Task brief — The following data has a line with "### Why the" and a line with "(0.9965 to 1.0017).". Write out exactly those lines and all the lines between them.

Entries taken from a collection:
+++++
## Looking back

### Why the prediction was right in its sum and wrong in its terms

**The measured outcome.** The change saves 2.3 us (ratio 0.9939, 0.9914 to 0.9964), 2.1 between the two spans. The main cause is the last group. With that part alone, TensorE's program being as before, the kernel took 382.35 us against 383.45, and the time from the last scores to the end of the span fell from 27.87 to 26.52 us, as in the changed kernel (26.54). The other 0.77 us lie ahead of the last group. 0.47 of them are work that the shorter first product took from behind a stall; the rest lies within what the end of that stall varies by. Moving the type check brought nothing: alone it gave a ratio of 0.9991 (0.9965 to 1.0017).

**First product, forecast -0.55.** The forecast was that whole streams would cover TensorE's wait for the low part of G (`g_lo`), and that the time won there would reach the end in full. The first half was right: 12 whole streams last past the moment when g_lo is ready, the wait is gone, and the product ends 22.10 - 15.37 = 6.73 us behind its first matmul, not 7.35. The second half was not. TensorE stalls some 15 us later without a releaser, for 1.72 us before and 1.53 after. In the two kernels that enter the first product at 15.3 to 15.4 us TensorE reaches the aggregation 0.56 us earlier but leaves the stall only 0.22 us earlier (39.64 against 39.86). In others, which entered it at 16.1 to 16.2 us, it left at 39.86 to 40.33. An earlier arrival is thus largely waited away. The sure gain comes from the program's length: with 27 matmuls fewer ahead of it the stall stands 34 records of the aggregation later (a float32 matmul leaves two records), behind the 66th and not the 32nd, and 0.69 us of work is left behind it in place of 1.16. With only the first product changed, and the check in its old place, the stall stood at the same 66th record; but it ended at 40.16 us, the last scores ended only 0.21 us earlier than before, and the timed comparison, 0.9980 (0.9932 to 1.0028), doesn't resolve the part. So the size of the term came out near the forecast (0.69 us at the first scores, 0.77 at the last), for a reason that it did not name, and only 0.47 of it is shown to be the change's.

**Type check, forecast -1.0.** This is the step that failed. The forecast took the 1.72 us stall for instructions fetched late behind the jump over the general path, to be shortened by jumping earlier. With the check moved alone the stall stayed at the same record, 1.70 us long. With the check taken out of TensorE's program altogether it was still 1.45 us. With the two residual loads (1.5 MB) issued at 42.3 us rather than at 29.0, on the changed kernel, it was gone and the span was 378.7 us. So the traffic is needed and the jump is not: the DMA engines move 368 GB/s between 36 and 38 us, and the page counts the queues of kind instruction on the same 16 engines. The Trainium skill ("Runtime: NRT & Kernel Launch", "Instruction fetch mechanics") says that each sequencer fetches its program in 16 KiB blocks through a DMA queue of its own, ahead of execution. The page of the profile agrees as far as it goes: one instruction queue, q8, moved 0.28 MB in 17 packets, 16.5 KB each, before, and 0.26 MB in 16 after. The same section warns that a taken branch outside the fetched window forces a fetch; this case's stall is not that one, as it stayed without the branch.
+++++
Answer below —
### Why the prediction was right in its sum and wrong in its terms

**The measured outcome.** The change saves 2.3 us (ratio 0.9939, 0.9914 to 0.9964), 2.1 between the two spans. The main cause is the last group. With that part alone, TensorE's program being as before, the kernel took 382.35 us against 383.45, and the time from the last scores to the end of the span fell from 27.87 to 26.52 us, as in the changed kernel (26.54). The other 0.77 us lie ahead of the last group. 0.47 of them are work that the shorter first product took from behind a stall; the rest lies within what the end of that stall varies by. Moving the type check brought nothing: alone it gave a ratio of 0.9991 (0.9965 to 1.0017).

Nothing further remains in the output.